= Vera Alexandrovna Tiscenko Calder =

Russian actress

Vera Alexandrovna Tiscenko (28 August 1902 - 13 October 1983) was a Russian actress of Polish descent and member of the Moscow Art Theatre who lived through four revolutions: the 1905 Russian Revolution, the Russian Revolution (1917), the Spanish Civil War, the Direct Action Day & Indian Independence Movement, and the Indo-Pakistani War of 1947 (also known as the First Kashmir War). In India, her divorce from her first husband, Eugene Tiscenko, has achieved the status of a constitutional precedent that has been deployed repeatedly by the Supreme Court of India. She was the second wife of Huseyn Shaheed Suhrawardy who was the last Prime Minister of Bengal until the Partition of India (April 1946- August 1947) and subsequently became the fifth Prime Minister of Pakistan (1956–1957). They had a son Robert Ashby, born as Rashid Suhrawardy, who worked in the British and American film industry.

==Life==
The second of three sisters, she pursued acting as a child against her parents wishes and when she was 19 caught the attention of Olga Knipper (widow of Anton Chekov) who brought her to meet Constantin Stanislavski at the Moscow Art Theatre.
She acted at the Moscow Art Theatre and in Prague.
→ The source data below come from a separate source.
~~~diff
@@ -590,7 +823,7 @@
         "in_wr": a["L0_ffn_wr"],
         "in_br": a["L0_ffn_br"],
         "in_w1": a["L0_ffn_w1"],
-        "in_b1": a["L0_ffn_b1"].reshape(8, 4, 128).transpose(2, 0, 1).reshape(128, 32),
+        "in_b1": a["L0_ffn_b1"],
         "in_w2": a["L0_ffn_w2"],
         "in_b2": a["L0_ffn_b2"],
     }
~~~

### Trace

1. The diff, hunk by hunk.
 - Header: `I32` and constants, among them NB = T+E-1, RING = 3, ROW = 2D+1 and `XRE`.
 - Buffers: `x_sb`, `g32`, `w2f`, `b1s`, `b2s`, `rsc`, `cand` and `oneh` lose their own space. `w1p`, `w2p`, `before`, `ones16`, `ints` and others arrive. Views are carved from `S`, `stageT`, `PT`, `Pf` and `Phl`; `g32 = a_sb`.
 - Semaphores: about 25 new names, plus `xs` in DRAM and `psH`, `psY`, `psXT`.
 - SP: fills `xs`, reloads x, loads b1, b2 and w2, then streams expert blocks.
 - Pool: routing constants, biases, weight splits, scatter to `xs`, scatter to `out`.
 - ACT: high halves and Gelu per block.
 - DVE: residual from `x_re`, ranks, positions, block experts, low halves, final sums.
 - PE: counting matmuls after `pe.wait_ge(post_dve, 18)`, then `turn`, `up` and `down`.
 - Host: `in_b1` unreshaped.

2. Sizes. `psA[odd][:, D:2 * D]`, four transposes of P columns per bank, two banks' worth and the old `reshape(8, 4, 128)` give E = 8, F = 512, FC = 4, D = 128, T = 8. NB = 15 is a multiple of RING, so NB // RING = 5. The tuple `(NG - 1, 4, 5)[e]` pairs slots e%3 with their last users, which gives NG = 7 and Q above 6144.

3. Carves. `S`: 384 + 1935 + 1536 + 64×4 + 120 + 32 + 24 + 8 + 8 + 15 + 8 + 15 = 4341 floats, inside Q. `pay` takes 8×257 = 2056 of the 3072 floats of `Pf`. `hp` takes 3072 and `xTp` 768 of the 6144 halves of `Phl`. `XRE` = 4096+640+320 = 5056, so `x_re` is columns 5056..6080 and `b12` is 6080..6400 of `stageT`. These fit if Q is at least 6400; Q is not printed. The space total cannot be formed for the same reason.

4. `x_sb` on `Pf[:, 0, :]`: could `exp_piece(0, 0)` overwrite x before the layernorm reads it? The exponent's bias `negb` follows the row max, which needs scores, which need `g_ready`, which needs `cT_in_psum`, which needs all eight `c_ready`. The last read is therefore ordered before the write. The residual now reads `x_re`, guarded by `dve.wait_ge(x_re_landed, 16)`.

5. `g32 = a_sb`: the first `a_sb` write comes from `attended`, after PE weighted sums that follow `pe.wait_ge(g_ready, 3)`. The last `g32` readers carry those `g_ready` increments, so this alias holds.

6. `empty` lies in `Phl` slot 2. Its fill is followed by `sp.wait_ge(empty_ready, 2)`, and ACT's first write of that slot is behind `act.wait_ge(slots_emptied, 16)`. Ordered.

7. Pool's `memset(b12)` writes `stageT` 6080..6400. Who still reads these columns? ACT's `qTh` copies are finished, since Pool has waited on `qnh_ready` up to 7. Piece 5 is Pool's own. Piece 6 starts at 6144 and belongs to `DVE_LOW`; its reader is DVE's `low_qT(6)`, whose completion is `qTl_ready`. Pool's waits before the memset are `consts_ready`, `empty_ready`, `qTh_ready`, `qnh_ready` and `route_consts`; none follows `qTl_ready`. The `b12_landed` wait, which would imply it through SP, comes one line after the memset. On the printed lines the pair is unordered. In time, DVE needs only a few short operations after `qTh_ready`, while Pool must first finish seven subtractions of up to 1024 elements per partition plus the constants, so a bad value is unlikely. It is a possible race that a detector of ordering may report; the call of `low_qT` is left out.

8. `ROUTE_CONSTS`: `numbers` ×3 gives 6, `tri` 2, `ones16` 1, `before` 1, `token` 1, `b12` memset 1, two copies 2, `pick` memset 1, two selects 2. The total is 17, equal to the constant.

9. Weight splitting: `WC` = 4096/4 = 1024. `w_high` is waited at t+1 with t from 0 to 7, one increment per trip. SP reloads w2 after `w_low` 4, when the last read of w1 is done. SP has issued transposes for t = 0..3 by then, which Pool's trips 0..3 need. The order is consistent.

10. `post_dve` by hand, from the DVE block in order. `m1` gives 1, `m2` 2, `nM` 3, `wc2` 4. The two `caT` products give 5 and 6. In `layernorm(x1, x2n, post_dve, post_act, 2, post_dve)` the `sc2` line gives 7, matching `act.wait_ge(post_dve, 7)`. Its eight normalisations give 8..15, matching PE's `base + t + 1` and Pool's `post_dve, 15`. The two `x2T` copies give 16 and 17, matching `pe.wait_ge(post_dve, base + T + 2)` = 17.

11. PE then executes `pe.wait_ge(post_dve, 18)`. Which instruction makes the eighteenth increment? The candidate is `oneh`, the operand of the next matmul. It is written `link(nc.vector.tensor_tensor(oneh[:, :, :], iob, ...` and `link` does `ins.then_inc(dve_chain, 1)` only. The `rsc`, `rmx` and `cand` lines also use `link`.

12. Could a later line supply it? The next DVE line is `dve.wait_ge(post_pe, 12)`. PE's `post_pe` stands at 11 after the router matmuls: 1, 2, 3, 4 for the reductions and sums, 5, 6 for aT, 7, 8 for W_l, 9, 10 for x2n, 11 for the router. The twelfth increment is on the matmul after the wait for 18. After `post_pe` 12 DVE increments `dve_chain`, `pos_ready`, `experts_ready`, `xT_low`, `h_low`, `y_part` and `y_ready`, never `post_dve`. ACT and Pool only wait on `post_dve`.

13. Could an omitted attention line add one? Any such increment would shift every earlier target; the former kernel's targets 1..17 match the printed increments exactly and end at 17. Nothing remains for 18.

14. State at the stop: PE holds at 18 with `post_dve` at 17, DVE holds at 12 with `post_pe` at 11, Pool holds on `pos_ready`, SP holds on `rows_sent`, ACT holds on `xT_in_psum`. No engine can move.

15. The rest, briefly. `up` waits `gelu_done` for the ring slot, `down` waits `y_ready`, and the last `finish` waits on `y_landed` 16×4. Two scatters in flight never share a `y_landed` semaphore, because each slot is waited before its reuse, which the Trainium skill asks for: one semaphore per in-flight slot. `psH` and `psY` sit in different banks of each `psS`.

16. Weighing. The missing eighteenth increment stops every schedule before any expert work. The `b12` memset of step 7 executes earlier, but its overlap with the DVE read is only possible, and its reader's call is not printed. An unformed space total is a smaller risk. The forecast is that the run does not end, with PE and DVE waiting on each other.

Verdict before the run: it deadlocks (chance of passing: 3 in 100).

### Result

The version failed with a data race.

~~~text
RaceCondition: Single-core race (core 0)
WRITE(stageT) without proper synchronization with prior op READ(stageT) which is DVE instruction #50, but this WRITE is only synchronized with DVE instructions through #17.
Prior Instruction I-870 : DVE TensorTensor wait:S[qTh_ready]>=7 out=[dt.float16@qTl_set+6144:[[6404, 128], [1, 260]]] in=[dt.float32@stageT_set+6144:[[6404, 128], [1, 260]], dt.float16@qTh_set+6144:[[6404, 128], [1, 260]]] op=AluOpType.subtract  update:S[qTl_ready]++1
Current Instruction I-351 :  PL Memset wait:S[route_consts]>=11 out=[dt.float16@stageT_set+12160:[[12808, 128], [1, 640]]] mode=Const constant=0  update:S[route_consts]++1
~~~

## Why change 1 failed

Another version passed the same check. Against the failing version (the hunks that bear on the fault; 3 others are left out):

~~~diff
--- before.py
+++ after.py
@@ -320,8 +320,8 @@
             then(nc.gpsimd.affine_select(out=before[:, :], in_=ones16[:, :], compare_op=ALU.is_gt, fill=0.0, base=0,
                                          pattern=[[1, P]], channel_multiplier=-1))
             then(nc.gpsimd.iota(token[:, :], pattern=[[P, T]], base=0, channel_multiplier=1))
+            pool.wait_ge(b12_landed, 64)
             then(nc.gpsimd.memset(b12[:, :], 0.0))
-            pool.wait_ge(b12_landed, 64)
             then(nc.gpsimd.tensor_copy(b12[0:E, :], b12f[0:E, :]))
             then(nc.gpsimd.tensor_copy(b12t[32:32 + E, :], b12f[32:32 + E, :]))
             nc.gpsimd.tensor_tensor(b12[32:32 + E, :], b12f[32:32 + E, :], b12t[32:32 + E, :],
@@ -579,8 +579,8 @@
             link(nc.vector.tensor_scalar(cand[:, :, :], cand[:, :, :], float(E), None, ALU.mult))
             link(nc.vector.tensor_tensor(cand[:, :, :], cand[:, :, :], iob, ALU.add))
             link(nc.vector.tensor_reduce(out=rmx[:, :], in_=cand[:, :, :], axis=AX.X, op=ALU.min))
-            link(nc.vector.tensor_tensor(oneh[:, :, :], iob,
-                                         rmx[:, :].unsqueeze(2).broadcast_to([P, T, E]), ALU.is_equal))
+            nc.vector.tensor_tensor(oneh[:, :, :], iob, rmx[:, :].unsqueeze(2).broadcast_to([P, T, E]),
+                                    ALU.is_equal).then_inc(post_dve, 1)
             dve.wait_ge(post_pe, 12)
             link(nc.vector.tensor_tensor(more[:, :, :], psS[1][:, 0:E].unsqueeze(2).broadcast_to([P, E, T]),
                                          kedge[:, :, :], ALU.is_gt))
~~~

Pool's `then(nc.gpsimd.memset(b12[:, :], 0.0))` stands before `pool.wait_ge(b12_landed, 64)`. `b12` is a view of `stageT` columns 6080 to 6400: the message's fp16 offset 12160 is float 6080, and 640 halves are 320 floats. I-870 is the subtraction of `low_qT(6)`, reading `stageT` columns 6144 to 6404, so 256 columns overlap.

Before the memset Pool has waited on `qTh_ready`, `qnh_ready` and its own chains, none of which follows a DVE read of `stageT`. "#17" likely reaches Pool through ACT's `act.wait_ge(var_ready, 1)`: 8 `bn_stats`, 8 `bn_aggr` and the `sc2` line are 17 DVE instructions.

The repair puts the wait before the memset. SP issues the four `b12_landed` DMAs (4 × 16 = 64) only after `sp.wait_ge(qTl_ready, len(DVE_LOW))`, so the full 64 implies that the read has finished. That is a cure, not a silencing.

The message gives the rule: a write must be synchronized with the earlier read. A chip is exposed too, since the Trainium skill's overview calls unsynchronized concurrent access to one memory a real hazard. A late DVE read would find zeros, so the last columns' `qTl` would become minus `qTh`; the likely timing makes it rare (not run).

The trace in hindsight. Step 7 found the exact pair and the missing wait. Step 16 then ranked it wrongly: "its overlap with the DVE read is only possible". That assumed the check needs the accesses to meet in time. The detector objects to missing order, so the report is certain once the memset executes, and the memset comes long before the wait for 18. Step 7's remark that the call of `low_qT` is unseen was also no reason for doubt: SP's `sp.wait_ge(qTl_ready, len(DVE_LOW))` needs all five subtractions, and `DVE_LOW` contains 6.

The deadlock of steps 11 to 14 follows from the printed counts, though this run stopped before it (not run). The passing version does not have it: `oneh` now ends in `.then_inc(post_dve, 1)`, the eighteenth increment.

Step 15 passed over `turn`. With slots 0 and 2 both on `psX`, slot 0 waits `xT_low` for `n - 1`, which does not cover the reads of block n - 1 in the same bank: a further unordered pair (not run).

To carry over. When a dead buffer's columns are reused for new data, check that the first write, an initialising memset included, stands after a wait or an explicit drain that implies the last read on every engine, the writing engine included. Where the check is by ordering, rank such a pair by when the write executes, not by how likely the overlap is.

Always dynamic on stage she went on a European tour with Moscow Art Theatre actress Vera Baranovskaya, where she met the Russian émigré medical student Eugene Tiscenko who was then living in Berlin. They were married on 20 May 1931, and later settled in Madrid. After the outbreak of the Spanish Civil War the couple moved to Rome via Vienna where on 27 January 1937, she gave birth to a son, Oleg. In 1938 her husband went to Edinburgh, Scotland to qualify for a British medical degree. Vera's marriage to Eugene had not been not a happy one and left alone with her son in Mussolini's Rome she became increasingly worried about the surrounding European unrest. She decided to accept an invitation from Sir Hassan Suhrawardy, an eminent surgeon and uncle of her English professor and former director from the Moscow Art Theatre, Hasan Shahid Suhrawardy, to leave Europe with her son and stay with him in Calcutta, India.

==The Tiscenko decision==
On 1 September 1938, they arrived in Calcutta and Hassan, a widower for a good many years, began to put the make on her. Vera promptly sought out his nephew, Huseyn, to put a stop to his advances and in Huseyn she found a colorful, brilliant and witty man; an Oxford graduate and prominent lawyer (Gray's Inn), and also a widower (his first wife Begum Niaz Fatima had died in 1922) who had recently been elected to the new Bengal Assembly in 1937. Vera, living in Calcutta with her son on her own earnings and without any support from her husband, found "relief and solace" in the teachings of Islam. She cabled her husband with the news of her conversion to Islam and requested that he accept the Islamic faith. Eugene, a Greek Orthodox replied that his religious convictions were unshakable and "refused absolutely" to change his faith and insisted that their son remain Greek Orthodox. Vera, who had changed her name to Begum Noor Jehan at her conversion on 27 June 1940, applied to the High Court of Calcutta on 5 August 1940, for a suit declaring dissolution of her marriage to Eugene Tiscenko. The Calcutta High Court originally declared that her marriage to Eugene was dissolved. Despite a subsequent appeal that left the case unresolved, she married Huseyn Shaheed Suhrawardy later in 1940 and they had one son, Rashid (aka Robert Ashby). One year later, on 19 December 1941, the Calcutta High Court overturned the dissolution of marriage. The "Tiscenko" decision came to affect the lives of women all over South Asia. A Polish woman who was married to a Russian man in Germany trying to dissolve her marriage before a court in Calcutta.

==Vera Vlasova==
Following her divorce in 1951 from Suhrawardy, Vera, went to live in the New York City. Her younger sister, Lydia, was living in a Manhattan apartment building at 130 West 57th Street that her husband, Dr. David Jedwabnik had inherited from his brother, Abram, in 1949. Vera spent the rest of her life teaching acting lessons based on the Stanislavski's system under the pseudonym Vera Vlasova at her studio in her flat on Orchid Avenue in Hollywood. Her professional name, "Vlasova", was the name of Vera Baranovskaya's character in Mother, a film based on the novel by Maxim Gorky and directed by Vsevolod Pudovkin in 1926. For over twenty years she went on lecture tours around the world lecturing as the "Foremost authority on the Stanislavski Method". On 7 October 1983, Vera was at Los Angeles International Airport about to board a flight to New York City to visit her sister, Lydia, en route to give a lecture at the Moscow Art Theatre when she suffered a sudden stroke as she was arguing with the baggage handler about the treatment of her luggage. She died on 13 October 1983, in Los Angeles.